Configuration¶
Configuration File¶
Create a liter-llm.toml file in your project directory. liter-llm auto-discovers it by searching the current directory and parent directories.
api_key = "sk-..."
base_url = "https://api.openai.com/v1"
model_hint = "openai"
timeout_secs = 120
max_retries = 5
[cache]
max_entries = 512
ttl_seconds = 600
[budget]
global_limit = 50.0
enforcement = "hard"
[budget.model_limits]
"openai/gpt-4o" = 25.0
[rate_limit]
rpm = 60
tpm = 100000
cooldown_secs = 30
health_check_secs = 60
cost_tracking = true
tracing = true
[[providers]]
name = "my-provider"
base_url = "https://my-llm.example.com/v1"
model_prefixes = ["my-provider/"]
Load it in code:
use liter_llm::{FileConfig, ManagedClient};
// Auto-discover
if let Some(config) = FileConfig::discover()? {
let client = ManagedClient::new(config.into_builder().build(), None)?;
}
// Or explicit path
let config = FileConfig::from_toml_file("liter-llm.toml")?;
let client = ManagedClient::new(config.into_builder().build(), None)?;
Client Construction¶
import asyncio
from liter_llm import LlmClient
async def main() -> None:
client = LlmClient(
api_key="sk-...", # or set OPENAI_API_KEY env var
base_url=None, # override provider base URL
model_hint="openai", # pre-resolve provider at construction
max_retries=3, # retry on transient failures
timeout=60, # request timeout in seconds
)
response = await client.chat(
model="openai/gpt-4o",
messages=[{"role": "user", "content": "Hello!"}],
)
print(response.choices[0].message.content)
asyncio.run(main())
import { LlmClient } from "@kreuzberg/liter-llm";
const client = new LlmClient({
apiKey: "sk-...", // or set OPENAI_API_KEY env var
baseUrl: undefined, // override provider base URL
modelHint: "openai", // pre-resolve provider at construction
maxRetries: 3, // retry on transient failures
timeoutSecs: 60, // request timeout in seconds
});
const response = await client.chat({
model: "openai/gpt-4o",
messages: [{ role: "user", content: "Hello!" }],
});
console.log(response.choices[0].message.content);
use liter_llm::{
ChatCompletionRequest, ClientConfigBuilder, DefaultClient, LlmClient,
Message, UserContent, UserMessage,
};
use std::time::Duration;
#[tokio::main]
async fn main() -> Result<(), Box<dyn std::error::Error>> {
let config = ClientConfigBuilder::new("sk-...".to_string()) // or std::env::var("OPENAI_API_KEY")?

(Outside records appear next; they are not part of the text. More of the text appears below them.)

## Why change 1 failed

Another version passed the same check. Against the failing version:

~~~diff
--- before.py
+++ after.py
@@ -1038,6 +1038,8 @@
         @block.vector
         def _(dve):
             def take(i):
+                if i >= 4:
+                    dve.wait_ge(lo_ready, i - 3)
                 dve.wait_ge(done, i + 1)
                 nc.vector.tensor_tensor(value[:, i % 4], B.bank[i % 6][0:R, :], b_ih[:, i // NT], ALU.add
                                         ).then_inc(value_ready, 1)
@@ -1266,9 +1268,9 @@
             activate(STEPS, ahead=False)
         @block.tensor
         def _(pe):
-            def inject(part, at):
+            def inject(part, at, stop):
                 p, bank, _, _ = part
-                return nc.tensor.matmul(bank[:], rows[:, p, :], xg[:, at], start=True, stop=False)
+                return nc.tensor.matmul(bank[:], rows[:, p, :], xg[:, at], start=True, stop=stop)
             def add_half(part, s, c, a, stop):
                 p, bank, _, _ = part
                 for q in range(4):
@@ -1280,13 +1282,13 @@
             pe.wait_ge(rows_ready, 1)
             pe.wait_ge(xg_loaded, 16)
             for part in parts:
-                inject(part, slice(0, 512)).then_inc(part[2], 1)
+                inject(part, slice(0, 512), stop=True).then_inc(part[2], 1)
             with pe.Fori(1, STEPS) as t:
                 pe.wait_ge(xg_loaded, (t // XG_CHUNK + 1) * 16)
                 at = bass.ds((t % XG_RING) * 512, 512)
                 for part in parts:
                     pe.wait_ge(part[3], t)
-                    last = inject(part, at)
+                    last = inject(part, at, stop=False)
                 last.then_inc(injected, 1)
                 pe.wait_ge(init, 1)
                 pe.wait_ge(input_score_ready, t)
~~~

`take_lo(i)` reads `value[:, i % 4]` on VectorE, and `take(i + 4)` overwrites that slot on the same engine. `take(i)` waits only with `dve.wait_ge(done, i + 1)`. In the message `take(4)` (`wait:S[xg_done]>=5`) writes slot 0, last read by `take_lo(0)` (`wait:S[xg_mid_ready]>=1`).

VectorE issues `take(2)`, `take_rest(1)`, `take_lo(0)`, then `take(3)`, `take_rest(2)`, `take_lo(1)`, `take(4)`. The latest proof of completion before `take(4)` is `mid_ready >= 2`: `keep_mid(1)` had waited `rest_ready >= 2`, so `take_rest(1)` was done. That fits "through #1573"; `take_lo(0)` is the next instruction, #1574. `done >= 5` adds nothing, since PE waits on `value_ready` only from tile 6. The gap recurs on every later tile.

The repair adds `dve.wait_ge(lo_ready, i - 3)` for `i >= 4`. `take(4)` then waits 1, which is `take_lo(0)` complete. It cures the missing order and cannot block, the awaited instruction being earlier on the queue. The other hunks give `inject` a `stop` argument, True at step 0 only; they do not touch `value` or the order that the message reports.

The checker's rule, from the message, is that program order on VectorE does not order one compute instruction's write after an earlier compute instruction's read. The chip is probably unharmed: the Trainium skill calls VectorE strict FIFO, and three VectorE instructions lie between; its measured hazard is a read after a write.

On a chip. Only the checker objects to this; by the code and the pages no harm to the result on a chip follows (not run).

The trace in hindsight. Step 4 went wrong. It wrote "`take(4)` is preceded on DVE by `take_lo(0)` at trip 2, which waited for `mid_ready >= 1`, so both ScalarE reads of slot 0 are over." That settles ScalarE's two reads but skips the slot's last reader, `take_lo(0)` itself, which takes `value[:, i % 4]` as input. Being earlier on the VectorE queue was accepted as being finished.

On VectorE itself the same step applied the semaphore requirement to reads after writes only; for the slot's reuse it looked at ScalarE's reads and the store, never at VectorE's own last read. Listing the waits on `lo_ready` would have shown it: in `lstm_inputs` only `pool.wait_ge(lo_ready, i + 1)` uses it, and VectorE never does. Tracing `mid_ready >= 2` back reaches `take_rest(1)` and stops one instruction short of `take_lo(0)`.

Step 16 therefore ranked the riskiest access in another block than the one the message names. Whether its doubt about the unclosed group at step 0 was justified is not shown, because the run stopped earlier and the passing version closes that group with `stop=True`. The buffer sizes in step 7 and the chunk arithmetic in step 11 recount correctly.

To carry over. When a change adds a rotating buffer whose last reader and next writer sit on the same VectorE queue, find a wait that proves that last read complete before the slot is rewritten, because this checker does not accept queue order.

.base_url("https://api.openai.com/v1") // override provider base URL
.max_retries(3) // retry on transient failures
.timeout(Duration::from_secs(60)) // request timeout
.build();
let client = DefaultClient::new(config, Some("openai/gpt-4o"))?; // pre-resolve provider
let request = ChatCompletionRequest {
model: "openai/gpt-4o".into(),
messages: vec![Message::User(UserMessage {
content: UserContent::Text("Hello!".into()),
name: None,
})],
..Default::default()
};
let response = client.chat(request).await?;
if let Some(choice) = response.choices.first() {
println!("{}", choice.message.content.as_deref().unwrap_or(""));
}
Ok(())
}
package main
import (
"context"
"fmt"
"time"
llm "github.com/kreuzberg-dev/liter-llm/packages/go"
)
func main() {
client := llm.NewClient(
llm.WithAPIKey("sk-..."), // or set OPENAI_API_KEY env var
llm.WithBaseURL("https://api.openai.com/v1"), // override provider base URL
llm.WithTimeout(60*time.Second), // request timeout
)
resp, err := client.Chat(context.Background(), &llm.ChatCompletionRequest{
Model: "openai/gpt-4o",
Messages: []llm.Message{
llm.NewTextMessage(llm.RoleUser, "Hello!"),
},
})
if err != nil {
panic(err)
}
if len(resp.Choices) > 0 && resp.Choices[0].Message.Content != nil {
fmt.Println(*resp.Choices[0].Message.Content)
}
}
import dev.kreuzberg.literllm.LlmClient;
import dev.kreuzberg.literllm.Types.*;
import java.util.List;
public class Main {
public static void main(String[] args) throws Exception {
try (var client = LlmClient.builder()
.apiKey("sk-...") // or System.getenv("OPENAI_API_KEY")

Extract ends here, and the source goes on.